Версия об отравлении не казалась Молотову маловероятной. Может, Берия отравил Сталина накануне того дня, когда у Сталина произошло кровоизлияние в мозг? Власик был уверен, что Сталина убили. Он сказал об этом, когда его арестовывали: «Дни Сталина сочтены. Ему мало жить осталось». Берия сам хвастался об этом Молотову во время празднования Первого мая в 1953 году: «Я его убрал… Я вас всех спас!» Впрочем, данное его заявление было скорее одной из попыток привлечь на свою сторону побольше сторонников в ходе развернувшейся борьбы за власть, поскольку положение Молотова в январе-феврале 1953 года было весьма шатким, и Берия хотел выставить себя в роли его «спасителя».

Как только труп Сталина увезли с дачи, Берия отдал приказ о ее ликвидации. Вся прислуга и все охранники были уволены только с одним категорическим требованием – держать язык за зубами. Не должно было просочиться никакой информации о том, что происходило на Ближней даче с 1 по 5 марта. Дачу закрыли, везде повесили замки. Именно по этой причине в официальном сообщении о смерти Сталина в качестве места его кончины был указан его кабинет в Кремле. Все свидетели того, как он умер, хранили молчание: одни из них – до 1966 года, другие – до 1973, а его собственная дочь – до самого 1991 года.

Шестого марта в 4 часа утра по радио раздался зычный голос Левитана – самого знаменитого московского диктора того времени: «Внимание!.. Внимание!.. Говорит Москва…». Медленно, тщательно выговаривая каждый слог, Левитан прочел текст официального сообщения о том, что 5 марта в 21 час 50 минут умер Сталин. Девятого марта состоялись его похороны. Как это было с Лениным, Кировым, Орджоникидзе и многими другими выдающимися большевистскими деятелями, тело Сталина было выставлено в старинном Колонном зале Дома Союзов. Душевная боль людей, смешанная со страхом, привела к вспышкам паники среди запрудивших улицы толп людей, и более четырехсот человек погибло: их попросту раздавили в начавшейся толкотне. Руководители партии и страны как будто предвидели подобное развитие событий: в сообщении о смерти Сталина содержался призыв к бдительности и дисциплине среди коммунистов. Москва стала городом траура. Со всех уголков Советского Союза – огромнейшей страны – люди устремились на поездах в Москву. Поезда эти были переполнены, и люди ехали даже на крышах вагонов. Каждый хотел побыстрее прибыть в Москву, чтобы в последний раз продемонстрировать свою преданность отцу народов, ставшему олицетворением Октябрьской революции и Страны Советов.
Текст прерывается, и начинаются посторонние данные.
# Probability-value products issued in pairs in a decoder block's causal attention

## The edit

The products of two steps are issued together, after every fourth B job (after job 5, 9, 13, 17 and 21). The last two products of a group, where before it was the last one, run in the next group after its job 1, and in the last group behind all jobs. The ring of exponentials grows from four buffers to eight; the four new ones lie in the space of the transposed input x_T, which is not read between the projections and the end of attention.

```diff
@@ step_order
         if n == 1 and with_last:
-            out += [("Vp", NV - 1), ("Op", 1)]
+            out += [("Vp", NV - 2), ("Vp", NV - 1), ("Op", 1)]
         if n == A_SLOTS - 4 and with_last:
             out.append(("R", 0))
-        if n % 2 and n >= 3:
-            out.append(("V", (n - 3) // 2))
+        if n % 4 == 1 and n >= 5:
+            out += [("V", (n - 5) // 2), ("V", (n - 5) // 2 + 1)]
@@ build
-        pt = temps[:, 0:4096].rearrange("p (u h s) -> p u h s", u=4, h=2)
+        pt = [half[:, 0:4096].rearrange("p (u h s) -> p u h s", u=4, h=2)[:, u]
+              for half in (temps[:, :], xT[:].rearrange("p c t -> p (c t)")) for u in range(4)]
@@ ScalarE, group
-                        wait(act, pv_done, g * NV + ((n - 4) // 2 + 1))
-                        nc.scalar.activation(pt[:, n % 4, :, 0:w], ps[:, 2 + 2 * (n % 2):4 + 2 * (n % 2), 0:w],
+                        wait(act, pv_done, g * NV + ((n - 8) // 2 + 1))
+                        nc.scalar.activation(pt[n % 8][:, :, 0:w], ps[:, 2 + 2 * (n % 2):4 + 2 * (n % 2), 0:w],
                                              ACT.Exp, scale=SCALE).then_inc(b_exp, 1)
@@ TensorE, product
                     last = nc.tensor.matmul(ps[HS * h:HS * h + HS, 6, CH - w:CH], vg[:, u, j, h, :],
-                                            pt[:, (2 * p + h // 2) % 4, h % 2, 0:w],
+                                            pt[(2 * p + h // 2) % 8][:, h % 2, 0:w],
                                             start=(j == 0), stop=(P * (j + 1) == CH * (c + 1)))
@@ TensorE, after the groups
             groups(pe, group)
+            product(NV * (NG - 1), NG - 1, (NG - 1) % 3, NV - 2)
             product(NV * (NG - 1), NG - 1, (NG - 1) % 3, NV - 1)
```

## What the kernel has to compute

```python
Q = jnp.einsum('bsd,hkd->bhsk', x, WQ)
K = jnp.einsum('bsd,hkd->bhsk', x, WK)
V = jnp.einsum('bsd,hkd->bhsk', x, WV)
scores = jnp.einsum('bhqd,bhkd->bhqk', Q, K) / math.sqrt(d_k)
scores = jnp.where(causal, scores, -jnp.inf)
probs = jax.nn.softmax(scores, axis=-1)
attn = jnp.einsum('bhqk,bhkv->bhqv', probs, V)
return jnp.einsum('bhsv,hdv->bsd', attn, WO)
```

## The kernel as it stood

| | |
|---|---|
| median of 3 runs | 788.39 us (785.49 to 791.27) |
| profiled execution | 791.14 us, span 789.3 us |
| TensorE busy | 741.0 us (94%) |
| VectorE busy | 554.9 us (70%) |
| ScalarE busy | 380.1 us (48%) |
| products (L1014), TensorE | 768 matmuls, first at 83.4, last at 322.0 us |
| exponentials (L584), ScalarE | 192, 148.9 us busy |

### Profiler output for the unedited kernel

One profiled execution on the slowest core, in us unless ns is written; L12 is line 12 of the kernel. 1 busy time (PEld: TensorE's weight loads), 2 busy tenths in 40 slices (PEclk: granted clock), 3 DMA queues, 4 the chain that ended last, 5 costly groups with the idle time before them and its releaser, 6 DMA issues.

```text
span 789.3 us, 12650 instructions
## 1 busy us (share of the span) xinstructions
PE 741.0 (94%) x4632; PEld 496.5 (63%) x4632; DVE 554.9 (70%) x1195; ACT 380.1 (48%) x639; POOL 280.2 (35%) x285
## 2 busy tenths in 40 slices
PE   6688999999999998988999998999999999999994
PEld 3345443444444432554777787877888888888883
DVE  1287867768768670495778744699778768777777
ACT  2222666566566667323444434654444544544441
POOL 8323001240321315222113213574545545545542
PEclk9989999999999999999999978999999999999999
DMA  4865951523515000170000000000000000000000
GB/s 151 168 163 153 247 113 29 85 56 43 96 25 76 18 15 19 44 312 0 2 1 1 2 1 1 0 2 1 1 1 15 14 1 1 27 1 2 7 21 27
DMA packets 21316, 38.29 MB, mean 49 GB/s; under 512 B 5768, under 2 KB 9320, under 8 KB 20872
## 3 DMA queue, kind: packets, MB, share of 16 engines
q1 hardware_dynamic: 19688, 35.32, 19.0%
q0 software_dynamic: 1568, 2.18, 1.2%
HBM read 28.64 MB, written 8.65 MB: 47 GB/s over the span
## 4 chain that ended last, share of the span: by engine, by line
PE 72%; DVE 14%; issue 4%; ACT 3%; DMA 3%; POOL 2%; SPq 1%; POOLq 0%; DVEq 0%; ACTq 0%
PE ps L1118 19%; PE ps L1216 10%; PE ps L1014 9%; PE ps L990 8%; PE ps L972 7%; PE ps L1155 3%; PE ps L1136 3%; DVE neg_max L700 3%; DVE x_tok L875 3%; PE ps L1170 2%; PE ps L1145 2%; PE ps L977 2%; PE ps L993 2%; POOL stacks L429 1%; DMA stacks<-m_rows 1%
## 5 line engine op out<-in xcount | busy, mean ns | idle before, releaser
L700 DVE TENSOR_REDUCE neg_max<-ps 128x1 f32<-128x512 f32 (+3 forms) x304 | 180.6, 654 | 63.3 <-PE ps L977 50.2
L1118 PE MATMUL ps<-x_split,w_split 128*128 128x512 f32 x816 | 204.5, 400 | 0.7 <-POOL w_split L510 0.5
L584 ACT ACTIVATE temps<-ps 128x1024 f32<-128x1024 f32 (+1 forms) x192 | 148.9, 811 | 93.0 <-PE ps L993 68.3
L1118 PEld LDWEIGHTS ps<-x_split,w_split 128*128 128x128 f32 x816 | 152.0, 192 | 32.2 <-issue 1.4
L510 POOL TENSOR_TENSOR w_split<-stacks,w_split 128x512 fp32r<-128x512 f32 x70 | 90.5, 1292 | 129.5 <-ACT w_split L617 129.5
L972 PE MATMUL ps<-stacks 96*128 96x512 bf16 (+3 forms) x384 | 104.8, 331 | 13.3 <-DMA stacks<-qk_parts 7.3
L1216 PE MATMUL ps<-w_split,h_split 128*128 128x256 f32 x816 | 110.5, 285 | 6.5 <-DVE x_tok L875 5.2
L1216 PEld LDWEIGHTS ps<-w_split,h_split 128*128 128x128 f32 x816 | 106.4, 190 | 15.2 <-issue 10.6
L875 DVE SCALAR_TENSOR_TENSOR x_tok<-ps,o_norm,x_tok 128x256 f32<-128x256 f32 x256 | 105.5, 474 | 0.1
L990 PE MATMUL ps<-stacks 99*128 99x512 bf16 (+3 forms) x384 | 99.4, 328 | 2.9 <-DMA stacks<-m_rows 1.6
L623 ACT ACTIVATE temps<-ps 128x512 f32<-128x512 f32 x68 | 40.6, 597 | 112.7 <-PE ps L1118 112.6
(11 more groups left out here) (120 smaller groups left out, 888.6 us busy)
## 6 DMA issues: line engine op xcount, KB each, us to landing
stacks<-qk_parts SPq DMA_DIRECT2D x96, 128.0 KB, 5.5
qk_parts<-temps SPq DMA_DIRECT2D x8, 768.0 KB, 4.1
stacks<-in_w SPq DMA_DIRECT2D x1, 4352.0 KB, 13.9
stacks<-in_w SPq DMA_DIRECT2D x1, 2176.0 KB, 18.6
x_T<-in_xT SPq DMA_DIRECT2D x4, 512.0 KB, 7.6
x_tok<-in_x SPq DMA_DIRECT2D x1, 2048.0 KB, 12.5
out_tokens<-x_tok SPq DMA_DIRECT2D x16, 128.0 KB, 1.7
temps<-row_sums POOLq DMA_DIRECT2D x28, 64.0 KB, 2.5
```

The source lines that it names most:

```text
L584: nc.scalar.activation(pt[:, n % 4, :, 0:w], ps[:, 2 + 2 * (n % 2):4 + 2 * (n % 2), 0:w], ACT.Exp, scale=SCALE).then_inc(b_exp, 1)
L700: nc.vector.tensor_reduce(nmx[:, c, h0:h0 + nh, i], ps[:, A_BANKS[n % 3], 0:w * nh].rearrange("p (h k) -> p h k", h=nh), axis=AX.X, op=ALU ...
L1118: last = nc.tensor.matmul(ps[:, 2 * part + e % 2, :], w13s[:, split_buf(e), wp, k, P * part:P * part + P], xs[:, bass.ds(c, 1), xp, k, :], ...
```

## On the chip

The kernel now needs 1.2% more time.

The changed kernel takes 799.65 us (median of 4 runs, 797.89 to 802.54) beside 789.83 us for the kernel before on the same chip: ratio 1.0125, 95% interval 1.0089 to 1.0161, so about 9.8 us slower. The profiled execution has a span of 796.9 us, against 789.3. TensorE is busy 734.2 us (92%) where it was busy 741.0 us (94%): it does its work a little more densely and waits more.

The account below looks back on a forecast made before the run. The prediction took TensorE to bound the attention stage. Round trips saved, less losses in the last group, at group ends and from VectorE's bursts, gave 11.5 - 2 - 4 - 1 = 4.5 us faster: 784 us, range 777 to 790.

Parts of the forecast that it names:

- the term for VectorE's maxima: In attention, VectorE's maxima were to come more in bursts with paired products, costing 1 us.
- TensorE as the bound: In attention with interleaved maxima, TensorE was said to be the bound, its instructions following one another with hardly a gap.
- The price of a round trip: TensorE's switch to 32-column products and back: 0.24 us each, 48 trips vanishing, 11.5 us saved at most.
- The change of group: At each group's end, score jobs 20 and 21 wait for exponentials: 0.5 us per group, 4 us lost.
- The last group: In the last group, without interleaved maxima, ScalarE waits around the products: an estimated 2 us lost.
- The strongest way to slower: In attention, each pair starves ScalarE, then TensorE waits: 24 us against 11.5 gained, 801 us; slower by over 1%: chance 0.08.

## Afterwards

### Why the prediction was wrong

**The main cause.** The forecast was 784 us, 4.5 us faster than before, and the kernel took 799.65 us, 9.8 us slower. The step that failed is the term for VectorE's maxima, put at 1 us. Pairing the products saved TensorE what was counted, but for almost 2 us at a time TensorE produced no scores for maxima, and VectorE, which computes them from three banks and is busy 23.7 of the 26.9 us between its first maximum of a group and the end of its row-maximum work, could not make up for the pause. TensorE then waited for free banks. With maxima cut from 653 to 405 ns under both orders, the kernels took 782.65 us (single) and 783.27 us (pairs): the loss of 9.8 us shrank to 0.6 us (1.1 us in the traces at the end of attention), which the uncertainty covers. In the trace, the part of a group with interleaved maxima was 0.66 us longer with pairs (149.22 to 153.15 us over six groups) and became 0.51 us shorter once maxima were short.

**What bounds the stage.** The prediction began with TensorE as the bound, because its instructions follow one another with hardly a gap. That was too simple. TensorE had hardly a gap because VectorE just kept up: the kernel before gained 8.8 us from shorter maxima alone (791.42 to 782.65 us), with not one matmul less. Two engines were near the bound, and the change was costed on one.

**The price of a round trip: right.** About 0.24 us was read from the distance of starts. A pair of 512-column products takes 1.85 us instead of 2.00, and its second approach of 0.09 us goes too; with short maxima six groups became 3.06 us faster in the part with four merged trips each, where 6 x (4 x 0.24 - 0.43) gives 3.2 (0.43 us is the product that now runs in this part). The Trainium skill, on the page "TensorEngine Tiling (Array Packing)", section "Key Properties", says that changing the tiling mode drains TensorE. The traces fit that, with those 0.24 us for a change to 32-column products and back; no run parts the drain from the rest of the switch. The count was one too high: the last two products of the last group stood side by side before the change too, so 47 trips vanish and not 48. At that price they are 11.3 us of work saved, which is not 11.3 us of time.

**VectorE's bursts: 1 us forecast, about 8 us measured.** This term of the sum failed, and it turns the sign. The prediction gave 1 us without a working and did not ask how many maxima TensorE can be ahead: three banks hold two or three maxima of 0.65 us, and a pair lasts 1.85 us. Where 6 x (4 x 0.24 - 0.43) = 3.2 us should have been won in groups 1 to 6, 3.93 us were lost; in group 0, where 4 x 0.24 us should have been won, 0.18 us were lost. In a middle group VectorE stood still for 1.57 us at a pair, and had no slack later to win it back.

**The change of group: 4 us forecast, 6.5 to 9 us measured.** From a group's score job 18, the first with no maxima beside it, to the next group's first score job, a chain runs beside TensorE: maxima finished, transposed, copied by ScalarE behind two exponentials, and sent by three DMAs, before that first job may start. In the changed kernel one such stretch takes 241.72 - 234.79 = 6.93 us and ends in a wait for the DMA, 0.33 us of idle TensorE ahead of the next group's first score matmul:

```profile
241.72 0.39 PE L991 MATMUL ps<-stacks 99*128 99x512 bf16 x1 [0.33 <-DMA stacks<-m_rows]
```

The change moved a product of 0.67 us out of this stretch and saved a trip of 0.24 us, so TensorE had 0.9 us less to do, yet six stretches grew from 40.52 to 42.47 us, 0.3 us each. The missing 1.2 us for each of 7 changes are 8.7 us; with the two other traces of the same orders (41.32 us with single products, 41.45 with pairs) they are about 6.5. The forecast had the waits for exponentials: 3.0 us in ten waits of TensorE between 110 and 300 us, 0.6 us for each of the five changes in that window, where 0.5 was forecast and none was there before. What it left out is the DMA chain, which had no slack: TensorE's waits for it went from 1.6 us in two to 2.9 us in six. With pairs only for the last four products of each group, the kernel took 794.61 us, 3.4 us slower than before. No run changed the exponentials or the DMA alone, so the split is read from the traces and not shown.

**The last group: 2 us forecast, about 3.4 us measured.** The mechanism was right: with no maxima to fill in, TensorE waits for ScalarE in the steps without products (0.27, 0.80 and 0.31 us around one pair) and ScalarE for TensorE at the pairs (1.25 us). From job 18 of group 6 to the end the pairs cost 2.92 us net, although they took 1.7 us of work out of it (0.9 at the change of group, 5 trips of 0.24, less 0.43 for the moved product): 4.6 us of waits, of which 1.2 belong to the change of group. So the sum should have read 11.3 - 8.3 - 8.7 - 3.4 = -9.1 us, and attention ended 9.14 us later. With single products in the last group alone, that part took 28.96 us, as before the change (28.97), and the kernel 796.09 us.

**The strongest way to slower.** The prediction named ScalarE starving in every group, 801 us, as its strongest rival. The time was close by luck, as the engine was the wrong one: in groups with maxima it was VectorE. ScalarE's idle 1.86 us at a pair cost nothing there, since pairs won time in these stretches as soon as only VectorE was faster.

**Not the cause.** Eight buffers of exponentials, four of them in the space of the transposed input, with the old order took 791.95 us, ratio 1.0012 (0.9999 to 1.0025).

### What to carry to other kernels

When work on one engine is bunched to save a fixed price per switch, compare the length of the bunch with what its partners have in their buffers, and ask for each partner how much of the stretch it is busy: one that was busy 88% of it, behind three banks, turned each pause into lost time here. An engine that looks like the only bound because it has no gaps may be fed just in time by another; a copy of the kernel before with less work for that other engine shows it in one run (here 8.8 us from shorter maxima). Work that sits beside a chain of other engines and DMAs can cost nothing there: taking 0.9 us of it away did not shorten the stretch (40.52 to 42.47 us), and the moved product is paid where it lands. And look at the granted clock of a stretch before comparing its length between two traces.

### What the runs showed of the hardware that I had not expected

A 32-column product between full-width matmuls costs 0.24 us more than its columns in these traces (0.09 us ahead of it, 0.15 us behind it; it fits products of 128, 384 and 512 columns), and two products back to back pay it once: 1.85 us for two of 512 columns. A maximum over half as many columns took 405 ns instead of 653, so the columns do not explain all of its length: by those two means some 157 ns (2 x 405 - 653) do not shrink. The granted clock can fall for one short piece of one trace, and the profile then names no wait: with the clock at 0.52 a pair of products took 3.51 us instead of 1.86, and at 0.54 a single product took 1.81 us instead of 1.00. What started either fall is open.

Преемников Сталина не на шутку испугала эта масса неуправляемых, отчаявшихся, ослепленных горем людей, которыми двигали простые, но мощные чувства и которые могли все смести на своем пути. Подобно тому, как смерть Сталина являлась отражением его пребывания у власти, его похороны стали отражением свойственного ему стремления впадать в крайности.